**THE TASK**. Among the records below, find the lines with the word "KCONV" and copy them.

Stored data
=== Begin Enclosure ===

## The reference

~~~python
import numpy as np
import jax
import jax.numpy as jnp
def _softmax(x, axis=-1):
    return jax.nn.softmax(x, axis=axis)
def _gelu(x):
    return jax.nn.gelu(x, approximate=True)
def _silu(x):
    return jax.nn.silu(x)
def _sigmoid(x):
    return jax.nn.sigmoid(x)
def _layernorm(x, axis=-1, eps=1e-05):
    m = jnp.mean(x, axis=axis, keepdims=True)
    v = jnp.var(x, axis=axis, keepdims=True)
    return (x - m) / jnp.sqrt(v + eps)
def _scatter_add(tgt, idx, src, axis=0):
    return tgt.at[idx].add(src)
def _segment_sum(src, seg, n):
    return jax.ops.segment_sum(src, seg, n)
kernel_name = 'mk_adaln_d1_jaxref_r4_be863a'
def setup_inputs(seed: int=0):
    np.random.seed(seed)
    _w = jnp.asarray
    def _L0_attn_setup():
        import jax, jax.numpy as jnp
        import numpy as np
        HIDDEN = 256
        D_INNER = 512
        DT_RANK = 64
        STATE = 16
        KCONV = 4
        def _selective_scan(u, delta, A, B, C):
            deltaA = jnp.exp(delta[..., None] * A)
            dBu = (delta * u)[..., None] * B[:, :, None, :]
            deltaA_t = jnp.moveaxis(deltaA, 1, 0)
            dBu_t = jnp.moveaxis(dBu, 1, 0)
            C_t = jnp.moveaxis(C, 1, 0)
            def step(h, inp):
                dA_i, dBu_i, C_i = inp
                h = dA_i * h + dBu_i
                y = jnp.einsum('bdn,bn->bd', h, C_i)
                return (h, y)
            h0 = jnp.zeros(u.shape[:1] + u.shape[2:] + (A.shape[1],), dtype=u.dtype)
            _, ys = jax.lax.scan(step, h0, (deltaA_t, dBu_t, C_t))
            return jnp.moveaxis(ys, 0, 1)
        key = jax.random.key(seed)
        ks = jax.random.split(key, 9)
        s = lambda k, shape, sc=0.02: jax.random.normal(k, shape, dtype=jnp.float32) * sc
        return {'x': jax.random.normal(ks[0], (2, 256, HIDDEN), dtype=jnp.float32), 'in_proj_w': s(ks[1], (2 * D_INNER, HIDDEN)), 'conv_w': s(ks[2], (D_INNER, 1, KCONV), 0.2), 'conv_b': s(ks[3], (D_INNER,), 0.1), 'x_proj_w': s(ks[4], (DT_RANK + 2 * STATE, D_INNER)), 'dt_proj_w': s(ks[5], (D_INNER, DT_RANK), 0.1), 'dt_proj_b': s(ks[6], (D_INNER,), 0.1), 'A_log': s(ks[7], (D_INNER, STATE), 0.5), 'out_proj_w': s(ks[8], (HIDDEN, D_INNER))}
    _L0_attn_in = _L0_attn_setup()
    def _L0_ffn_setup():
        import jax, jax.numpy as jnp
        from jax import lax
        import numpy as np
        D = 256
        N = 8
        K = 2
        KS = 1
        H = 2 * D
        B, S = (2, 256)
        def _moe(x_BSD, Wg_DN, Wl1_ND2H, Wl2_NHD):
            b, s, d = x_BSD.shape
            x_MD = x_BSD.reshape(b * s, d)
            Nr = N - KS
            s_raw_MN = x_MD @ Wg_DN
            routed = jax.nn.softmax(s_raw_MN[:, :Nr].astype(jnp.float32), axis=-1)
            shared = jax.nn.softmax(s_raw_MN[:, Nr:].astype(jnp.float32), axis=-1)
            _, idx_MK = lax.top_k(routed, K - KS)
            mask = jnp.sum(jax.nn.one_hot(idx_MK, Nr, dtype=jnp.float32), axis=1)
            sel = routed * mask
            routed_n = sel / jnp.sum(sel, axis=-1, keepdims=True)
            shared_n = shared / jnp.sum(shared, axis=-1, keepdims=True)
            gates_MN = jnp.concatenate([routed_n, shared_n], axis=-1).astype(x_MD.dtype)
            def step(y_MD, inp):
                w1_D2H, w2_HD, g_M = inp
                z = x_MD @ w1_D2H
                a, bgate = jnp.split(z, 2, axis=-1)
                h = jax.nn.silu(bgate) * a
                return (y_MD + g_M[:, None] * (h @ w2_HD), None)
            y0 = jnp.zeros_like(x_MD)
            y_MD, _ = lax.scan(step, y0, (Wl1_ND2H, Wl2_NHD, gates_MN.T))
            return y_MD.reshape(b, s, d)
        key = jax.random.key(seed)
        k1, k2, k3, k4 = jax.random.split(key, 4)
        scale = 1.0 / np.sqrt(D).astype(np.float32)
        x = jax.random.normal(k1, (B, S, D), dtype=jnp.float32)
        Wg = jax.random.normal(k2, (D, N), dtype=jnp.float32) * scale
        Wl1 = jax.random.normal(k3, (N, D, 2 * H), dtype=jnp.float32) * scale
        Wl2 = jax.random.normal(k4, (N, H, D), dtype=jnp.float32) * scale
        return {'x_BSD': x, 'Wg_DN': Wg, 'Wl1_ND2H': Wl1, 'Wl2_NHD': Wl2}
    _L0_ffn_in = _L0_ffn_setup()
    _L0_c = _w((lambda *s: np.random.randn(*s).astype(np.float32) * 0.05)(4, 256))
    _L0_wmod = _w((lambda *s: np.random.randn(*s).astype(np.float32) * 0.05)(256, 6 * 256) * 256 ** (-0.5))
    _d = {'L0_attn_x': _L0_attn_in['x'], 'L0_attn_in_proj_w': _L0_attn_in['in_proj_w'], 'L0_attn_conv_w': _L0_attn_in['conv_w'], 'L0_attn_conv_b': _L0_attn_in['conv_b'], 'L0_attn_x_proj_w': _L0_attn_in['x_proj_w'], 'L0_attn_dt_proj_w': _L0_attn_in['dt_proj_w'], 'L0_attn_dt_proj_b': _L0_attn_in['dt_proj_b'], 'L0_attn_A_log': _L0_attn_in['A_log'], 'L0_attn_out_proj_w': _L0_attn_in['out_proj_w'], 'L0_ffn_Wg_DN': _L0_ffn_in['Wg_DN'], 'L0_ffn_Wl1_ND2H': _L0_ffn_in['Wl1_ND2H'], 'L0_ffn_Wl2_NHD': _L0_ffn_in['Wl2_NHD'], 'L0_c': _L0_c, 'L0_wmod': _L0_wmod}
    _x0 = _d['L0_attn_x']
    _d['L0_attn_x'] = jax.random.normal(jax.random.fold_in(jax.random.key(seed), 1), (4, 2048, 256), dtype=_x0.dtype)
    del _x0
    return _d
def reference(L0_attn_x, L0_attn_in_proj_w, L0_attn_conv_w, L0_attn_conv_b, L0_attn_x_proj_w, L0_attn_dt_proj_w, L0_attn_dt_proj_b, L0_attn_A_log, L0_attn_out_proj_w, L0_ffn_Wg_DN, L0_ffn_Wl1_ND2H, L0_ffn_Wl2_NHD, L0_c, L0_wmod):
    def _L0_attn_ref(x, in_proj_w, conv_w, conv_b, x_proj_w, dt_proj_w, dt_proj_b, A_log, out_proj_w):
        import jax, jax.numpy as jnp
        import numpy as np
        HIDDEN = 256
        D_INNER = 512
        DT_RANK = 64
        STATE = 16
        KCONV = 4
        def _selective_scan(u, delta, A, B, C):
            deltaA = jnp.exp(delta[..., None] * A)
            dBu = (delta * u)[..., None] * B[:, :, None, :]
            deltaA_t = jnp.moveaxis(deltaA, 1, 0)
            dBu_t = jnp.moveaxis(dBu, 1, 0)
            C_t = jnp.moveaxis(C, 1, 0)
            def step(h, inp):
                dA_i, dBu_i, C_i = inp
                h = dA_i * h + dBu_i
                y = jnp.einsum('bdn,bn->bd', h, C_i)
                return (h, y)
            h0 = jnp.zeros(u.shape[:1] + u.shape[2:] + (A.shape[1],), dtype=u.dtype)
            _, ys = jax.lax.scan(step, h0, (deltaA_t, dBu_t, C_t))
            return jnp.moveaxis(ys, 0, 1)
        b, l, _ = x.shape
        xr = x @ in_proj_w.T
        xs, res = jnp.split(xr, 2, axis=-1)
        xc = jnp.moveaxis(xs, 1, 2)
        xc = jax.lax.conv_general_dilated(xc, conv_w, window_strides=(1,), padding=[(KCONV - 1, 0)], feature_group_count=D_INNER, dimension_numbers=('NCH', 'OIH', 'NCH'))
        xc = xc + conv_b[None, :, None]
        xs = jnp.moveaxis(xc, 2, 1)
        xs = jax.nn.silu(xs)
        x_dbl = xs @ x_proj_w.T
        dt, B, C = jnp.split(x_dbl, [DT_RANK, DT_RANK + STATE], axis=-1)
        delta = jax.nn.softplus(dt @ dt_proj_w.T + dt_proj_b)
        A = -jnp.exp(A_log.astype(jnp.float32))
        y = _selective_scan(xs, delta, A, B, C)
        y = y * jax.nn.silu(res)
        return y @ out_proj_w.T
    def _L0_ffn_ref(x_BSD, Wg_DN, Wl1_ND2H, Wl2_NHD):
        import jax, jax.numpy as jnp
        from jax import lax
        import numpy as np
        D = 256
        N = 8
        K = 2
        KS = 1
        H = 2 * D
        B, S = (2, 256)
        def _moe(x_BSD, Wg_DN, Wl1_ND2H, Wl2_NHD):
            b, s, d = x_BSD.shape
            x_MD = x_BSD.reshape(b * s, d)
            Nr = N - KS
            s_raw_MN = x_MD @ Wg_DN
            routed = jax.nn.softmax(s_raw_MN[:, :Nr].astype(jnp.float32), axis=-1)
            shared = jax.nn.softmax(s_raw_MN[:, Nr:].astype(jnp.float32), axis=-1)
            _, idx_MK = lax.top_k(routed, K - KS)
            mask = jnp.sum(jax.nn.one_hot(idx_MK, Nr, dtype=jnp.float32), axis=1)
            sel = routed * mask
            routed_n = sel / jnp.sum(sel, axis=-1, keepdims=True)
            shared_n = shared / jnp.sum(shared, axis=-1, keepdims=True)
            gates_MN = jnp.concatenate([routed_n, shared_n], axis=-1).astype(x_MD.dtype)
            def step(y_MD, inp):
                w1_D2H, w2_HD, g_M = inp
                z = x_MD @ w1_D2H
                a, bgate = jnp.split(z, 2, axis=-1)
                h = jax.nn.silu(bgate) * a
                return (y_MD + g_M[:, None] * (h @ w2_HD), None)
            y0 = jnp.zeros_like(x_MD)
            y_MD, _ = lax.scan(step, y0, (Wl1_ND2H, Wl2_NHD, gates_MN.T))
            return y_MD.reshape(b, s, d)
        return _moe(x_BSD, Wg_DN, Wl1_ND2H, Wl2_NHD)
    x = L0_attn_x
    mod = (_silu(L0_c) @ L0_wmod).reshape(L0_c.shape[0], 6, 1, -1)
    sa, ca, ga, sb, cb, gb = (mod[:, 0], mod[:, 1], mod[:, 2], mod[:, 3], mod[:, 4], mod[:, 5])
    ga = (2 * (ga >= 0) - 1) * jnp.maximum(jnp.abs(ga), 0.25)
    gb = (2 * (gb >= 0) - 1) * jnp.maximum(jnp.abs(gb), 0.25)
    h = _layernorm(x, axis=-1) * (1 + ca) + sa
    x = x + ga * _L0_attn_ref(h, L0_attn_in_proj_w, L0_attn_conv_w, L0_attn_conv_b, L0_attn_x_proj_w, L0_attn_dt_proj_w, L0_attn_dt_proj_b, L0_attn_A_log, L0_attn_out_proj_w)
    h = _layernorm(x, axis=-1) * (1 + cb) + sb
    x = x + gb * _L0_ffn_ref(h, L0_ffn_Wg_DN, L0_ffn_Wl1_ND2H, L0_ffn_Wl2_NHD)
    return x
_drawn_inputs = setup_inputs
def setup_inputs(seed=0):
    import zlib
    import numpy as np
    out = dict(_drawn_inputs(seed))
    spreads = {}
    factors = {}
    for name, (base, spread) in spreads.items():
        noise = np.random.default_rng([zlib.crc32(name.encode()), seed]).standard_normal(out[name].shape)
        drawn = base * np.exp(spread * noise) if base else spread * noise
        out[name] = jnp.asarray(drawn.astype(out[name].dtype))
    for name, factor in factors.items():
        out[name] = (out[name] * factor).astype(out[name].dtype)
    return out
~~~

=== End Enclosure ===

**ANSWER SPACE**.
        KCONV = 4
        return {'x': jax.random.normal(ks[0], (2, 256, HIDDEN), dtype=jnp.float32), 'in_proj_w': s(ks[1], (2 * D_INNER, HIDDEN)), 'conv_w': s(ks[2], (D_INNER, 1, KCONV), 0.2), 'conv_b': s(ks[3], (D_INNER,), 0.1), 'x_proj_w': s(ks[4], (DT_RANK + 2 * STATE, D_INNER)), 'dt_proj_w': s(ks[5], (D_INNER, DT_RANK), 0.1), 'dt_proj_b': s(ks[6], (D_INNER,), 0.1), 'A_log': s(ks[7], (D_INNER, STATE), 0.5), 'out_proj_w': s(ks[8], (HIDDEN, D_INNER))}
        KCONV = 4
        xc = jax.lax.conv_general_dilated(xc, conv_w, window_strides=(1,), padding=[(KCONV - 1, 0)], feature_group_count=D_INNER, dimension_numbers=('NCH', 'OIH', 'NCH'))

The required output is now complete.